Room 13
                  
      
Director:  Harald Reinl
Year:  1964
Rating: 6.0

Country: Germany

Aka - Zimmer 13

Here is another Krimi from director Harald Reinl who directed a number of them from the late 1950s through the 1960s. It is as usual based on an Edgar Wallace criminal tale (Room 13 in 1924) and it announces this fact at the beginning of the film like a car tooting its horn. It takes place in London of course where everyone speaks German. Even Scotland Yard. The only thing this one is missing is Klaus Kinski who shows up as some shady character in so many of them. But it does have Joachim Fuchsberger, Karin Dor, Eddi Arendt and Siegfried Schürenberg who all show up in lots of these films. I noticed that Schürenberg seems to get the name of Sir John in most of his as a Scotland Yard Inspector. These are produced by Rialto Films which explains the same actors showing up so often. I am just getting into these Krimi films as I come across them and so am still trying to learn their ins and outs and who is who. I have enjoyed them for the most part - smallish budgets - the early ones in black and white; the later ones in color - with a bit of gore, maybe a touch of nudity, suspense and murder. I think most of them are not actually shot in London other than a few establishing shots - this one in Germany and Denmark. This has all of that and a more complicated plot than many.

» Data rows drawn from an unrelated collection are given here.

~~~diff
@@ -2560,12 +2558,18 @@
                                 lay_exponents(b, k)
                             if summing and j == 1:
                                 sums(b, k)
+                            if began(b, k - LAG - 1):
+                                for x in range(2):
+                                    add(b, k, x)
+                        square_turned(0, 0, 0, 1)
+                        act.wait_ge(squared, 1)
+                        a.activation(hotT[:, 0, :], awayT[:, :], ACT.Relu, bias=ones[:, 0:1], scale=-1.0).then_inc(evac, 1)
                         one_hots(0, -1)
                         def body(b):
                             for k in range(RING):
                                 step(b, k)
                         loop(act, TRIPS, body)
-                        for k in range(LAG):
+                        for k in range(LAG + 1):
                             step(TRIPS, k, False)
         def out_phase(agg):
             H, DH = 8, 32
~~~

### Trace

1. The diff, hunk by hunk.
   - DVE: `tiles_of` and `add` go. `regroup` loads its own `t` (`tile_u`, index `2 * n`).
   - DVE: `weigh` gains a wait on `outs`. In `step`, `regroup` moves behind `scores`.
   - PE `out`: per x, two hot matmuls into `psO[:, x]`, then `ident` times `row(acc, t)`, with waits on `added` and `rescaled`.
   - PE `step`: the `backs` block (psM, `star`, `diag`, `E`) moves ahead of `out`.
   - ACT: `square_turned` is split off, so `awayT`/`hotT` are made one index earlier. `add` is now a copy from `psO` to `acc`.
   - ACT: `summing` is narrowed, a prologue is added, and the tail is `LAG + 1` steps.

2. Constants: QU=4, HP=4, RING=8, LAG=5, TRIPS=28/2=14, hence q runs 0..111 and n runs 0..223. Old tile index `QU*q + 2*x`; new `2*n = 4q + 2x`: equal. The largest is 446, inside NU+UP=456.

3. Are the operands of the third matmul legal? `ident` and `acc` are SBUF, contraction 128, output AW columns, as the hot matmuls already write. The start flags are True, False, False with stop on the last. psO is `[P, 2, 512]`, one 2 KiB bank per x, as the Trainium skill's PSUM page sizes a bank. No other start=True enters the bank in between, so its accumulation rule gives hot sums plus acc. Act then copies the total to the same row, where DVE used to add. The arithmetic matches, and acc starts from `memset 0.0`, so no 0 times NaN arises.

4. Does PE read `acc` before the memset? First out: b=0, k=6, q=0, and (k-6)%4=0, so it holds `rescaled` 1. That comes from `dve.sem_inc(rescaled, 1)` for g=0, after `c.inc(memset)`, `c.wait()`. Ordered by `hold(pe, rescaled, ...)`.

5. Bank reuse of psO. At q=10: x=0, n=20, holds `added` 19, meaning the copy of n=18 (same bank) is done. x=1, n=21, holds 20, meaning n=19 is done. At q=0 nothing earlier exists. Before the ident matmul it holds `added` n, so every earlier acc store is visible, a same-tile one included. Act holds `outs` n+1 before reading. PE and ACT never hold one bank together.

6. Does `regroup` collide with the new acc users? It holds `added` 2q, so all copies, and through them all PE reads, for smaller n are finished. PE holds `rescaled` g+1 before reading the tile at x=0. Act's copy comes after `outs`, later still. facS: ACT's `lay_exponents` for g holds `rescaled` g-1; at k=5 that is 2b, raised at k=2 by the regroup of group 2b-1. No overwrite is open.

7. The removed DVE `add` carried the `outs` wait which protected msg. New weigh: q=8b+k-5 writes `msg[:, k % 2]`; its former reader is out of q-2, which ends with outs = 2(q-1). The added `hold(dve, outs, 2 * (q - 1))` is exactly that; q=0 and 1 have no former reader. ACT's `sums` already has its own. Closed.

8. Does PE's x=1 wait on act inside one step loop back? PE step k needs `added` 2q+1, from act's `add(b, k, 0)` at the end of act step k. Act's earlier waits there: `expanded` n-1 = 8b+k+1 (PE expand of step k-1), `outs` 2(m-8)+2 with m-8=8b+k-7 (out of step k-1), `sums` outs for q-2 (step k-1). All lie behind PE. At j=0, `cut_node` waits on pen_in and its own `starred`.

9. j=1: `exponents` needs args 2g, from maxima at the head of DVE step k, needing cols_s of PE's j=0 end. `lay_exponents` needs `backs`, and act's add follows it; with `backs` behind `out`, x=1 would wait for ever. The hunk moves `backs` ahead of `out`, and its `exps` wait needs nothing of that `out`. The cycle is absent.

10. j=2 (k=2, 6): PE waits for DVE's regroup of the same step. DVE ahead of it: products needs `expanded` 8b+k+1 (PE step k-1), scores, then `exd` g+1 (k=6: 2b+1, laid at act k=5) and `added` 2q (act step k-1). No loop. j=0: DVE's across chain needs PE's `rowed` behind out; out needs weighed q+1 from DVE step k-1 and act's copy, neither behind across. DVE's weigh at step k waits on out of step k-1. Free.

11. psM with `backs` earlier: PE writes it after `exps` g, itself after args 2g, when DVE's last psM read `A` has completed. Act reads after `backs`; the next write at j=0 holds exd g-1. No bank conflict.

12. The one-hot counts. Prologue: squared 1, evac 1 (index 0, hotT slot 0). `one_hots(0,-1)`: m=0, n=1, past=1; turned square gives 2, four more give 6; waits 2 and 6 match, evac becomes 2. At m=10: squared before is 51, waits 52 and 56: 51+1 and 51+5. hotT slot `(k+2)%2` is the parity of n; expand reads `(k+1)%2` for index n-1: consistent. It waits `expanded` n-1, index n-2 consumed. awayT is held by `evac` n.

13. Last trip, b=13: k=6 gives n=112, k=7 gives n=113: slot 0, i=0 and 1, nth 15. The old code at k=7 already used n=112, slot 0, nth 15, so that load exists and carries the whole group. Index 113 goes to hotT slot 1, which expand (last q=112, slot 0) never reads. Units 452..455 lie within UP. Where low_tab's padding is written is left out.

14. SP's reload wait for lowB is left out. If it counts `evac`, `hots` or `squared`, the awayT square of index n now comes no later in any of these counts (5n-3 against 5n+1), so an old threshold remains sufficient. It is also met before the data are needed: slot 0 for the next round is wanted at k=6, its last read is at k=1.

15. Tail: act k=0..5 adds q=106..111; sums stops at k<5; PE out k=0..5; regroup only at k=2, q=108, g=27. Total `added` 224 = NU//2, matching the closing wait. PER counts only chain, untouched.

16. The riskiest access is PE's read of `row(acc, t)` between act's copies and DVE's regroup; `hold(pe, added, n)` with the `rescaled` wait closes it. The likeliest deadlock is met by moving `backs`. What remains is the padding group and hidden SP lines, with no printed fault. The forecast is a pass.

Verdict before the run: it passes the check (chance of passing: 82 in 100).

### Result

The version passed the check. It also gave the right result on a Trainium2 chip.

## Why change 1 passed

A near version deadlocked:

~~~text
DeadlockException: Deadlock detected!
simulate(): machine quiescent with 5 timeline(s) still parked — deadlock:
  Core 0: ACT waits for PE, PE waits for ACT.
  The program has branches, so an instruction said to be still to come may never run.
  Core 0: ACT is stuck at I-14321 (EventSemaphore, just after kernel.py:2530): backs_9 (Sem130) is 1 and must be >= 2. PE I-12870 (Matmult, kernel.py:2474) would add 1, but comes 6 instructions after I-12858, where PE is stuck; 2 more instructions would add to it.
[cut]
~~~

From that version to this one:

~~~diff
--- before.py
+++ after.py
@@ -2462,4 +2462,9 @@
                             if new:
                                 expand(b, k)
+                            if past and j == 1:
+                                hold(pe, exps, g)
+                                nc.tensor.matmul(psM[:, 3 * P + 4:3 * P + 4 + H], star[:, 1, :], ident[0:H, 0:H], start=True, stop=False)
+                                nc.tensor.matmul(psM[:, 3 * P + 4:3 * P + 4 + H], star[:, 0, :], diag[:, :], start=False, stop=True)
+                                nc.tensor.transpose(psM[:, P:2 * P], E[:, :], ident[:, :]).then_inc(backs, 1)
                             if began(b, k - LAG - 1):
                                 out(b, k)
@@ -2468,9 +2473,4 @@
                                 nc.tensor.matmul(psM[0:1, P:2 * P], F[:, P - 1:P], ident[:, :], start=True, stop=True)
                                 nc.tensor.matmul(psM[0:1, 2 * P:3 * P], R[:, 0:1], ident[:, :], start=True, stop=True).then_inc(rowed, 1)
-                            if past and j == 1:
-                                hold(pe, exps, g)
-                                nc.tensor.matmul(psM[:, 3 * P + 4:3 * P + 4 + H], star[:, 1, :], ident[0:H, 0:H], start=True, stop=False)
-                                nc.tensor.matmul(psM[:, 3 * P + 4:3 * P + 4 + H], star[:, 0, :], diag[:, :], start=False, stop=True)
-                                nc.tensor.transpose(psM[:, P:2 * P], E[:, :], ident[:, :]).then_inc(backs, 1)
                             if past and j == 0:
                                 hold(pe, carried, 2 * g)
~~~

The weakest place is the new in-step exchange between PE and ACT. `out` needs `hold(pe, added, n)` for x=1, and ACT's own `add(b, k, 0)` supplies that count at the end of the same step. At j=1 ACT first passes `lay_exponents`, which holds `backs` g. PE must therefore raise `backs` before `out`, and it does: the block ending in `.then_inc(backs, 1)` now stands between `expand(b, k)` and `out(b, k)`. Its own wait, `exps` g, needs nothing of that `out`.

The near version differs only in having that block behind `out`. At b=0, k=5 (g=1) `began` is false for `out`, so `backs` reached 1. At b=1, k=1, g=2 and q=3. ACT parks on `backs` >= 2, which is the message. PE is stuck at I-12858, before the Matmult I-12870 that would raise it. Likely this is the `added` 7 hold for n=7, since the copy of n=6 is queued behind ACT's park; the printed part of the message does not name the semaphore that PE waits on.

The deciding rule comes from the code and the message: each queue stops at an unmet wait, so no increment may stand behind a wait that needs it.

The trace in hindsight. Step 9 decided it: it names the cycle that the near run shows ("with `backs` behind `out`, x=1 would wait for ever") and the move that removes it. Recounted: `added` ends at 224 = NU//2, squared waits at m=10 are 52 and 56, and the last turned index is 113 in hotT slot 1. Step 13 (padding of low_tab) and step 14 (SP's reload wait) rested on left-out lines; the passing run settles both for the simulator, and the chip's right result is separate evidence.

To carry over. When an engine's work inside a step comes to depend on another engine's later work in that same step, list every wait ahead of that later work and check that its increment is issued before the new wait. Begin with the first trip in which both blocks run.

Joe Ligge (Richard Häussler) is back in England after being away for 20 years after he escaped being tried for robbery. He has reached the Statute of Limitations. He is planning a train robbery and needs the help of an old friend Sir Robert Marney who is now a member of Parliament. He has something on him from the past. Marney has a daughter Denise (Karin Dor) who he is worried may become collateral damage and so he hires the "best detective" in London, Johnny Gray (Fuchsberger), to protect her. Gladly. Detecting and beautiful women are his main interests. There is also Marney's dead wife for 20 years in the mix but hard to know why other than she is the spitting image of his daughter and her portraits overlook everything.



The train robbery is planned down to the last second - all the planning being done in room 13 of the Highlow night club where the room is hidden behind a vault and strippers are on the stage. But a problem has cropped up bringing in Scotland Yard (Schürenberg and his assistant Arendt who provides the technology and the comedy relief, which involves his love for a mannikin and is pretty bad - is there no escape from comedy relief in police assistants?). Someone is killing women by slicing their throats and two of them were working in the club. Very inconvenient for business. But the show must go on. Solid thriller.